LEURS ENFANTS APRÈS EUX (N. Mathieu) Fiche de lecture
Écrivain et scénariste, Nicolas Mathieu est né à Épinal en 1978. Il est l’auteur de deux romans remarqués, Aux animaux la guerre(adapté sous forme d’une série télévisée) et Leurs enfants après eux (Actes Sud, 2018), couronné par le prix Goncourt. Les deux livres ont pour cadre commun la région natale de l’auteur, l’est de la France. Plus précisément, ce roman évoque la vallée de la Fensch (Moselle), autrefois foyer de l’industrie sidérurgique.
Un lent esseulement
Leurs enfants après eux se déroule au fil de quatre étés, entre 1992 et 1998. Des étés torpides, lourds d’orages qui éclatent rarement, lors desquels on traîne son ennui, des désirs vains, des ressentiments. Anthony a quatorze ans quand, au bord d’un lac, il rencontre Steph. Leurs enfants après eux est bâti autour de l’amour qu’Anthony éprouve pour la jeune fille et de la relation difficile qu’il entretient avec Hacine, un garçon issu de la ZUP des Trente-Glorieuses, en périphérie de Heillange, ville au cœur de l’action. Les retrouvailles avec Steph, devenue étudiante, constituent l’un des ressorts dramatiques de ce livre bâti comme un roman noir, dont il a l’écriture sèche, avec un usage de la langue parlée rendant l’intériorité des personnages.
D’autres figures gravitent autour de ces trois personnages, et chaque chapitre met en scène Anthony, Steph ou Hacine et leur famille, leurs amies, leurs connaissances. On vit de petits trafics, on étudie sans que cela mène quelque part, on fréquente les mêmes bistrots. On cherche souvent à quitter cette vallée à l’écart, qui n’a plus rien à donner et ne se remet pas d’avoir perdu sa puissance industrielle depuis que les hauts-fourneaux ont fermé, jamais remplacés. Pourtant, de ces lieux, les protagonistes ne peuvent vraiment partir, pris par « l’effroyable douceur d’appartenir », dernière phrase du roman, image vivante de la contradiction vécue.

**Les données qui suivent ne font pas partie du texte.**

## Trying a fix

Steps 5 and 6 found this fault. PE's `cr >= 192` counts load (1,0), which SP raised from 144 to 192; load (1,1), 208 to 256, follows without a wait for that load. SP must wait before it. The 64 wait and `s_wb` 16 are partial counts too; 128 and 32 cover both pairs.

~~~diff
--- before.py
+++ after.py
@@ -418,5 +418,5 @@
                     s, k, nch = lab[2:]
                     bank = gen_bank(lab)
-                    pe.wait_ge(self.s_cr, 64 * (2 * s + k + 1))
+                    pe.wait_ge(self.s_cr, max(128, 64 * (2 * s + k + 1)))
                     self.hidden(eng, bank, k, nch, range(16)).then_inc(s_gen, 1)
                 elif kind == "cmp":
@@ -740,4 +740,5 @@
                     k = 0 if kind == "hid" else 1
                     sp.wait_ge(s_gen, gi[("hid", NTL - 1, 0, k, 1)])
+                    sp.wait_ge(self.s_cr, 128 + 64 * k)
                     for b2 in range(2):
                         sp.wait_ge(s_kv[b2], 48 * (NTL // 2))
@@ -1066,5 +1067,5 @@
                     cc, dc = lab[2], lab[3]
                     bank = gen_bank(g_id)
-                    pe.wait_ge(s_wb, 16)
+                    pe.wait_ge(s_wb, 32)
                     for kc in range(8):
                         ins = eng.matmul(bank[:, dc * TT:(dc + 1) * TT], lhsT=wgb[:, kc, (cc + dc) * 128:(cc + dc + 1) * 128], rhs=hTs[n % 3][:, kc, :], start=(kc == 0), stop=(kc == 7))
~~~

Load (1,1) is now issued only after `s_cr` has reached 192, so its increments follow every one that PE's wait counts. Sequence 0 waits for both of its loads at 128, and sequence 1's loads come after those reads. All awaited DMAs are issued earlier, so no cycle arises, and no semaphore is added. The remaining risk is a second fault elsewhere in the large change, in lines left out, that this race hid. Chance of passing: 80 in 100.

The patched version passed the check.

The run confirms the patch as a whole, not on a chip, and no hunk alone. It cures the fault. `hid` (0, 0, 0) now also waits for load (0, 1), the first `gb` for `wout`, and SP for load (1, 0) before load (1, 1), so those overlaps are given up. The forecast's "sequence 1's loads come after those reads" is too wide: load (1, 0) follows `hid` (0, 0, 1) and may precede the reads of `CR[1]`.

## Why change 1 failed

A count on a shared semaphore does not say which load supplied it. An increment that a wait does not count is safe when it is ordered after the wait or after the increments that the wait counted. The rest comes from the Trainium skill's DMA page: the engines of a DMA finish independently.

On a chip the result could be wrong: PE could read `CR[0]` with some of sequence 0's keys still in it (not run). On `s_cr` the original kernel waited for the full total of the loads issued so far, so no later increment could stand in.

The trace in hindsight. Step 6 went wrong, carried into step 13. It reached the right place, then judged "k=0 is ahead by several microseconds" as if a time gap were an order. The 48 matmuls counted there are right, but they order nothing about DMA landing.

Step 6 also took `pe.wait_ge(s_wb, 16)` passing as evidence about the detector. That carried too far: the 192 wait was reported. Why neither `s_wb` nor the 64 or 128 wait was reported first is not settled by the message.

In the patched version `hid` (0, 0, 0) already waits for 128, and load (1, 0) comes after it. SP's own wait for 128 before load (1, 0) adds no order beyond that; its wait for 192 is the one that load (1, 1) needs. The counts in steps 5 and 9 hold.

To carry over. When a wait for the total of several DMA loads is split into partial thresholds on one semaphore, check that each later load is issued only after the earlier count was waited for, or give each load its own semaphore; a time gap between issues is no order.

Il est diverses façons de lire Leurs enfants après eux, par exemple comme le roman des prémices. Nous vivons quelque trente ans après ce que raconte le narrateur. Cette « France d’en bas », qui survit avec les moyens dont elle dispose, semble annoncer celle que décrit Christophe Guilluy dans La France périphérique (2014), où le géographe explique « comment on a sacrifié les classes populaires », pour reprendre le sous-titre de son essai. Le roman de Nicolas Mathieu, lui, s’attache à des existences, place l’intime au cœur de ses préoccupations. Les destins d’Anthony, de Steph ou de Hacine s’incarnent et touchent, parce que la grille sociologique du géographe s’efface devant des personnages dont les sentiments, les émotions et les actes ne font pas l’objet d’un roman à thèse ou engagé. Et, si l’on retrouve dans l’écriture, dans cette sensibilité de l’écrivain, quelque chose de la tradition réaliste, cela tient avant tout à la qualité de l’observation et à l’absence de jugement moral. Tous ces personnages ont – pour reprendre le mot de Jean Renoir – « leurs raisons », et chacun trouve sa place et sa dignité dans la fiction. C’est en cela que le roman est politique : il laisse à chacun la possibilité d’exister, de s’exprimer, et met à nu les contradictions, les indices de crise. Par la voix du narrateur, Nicolas Mathieu raconte et commente la disparition des usines, puis l’expansion des nouvelles zones commerciales tandis que ferment une à une les boutiques des centres-villes, déployant ainsi la perspective nécessaire à la profondeur de son récit.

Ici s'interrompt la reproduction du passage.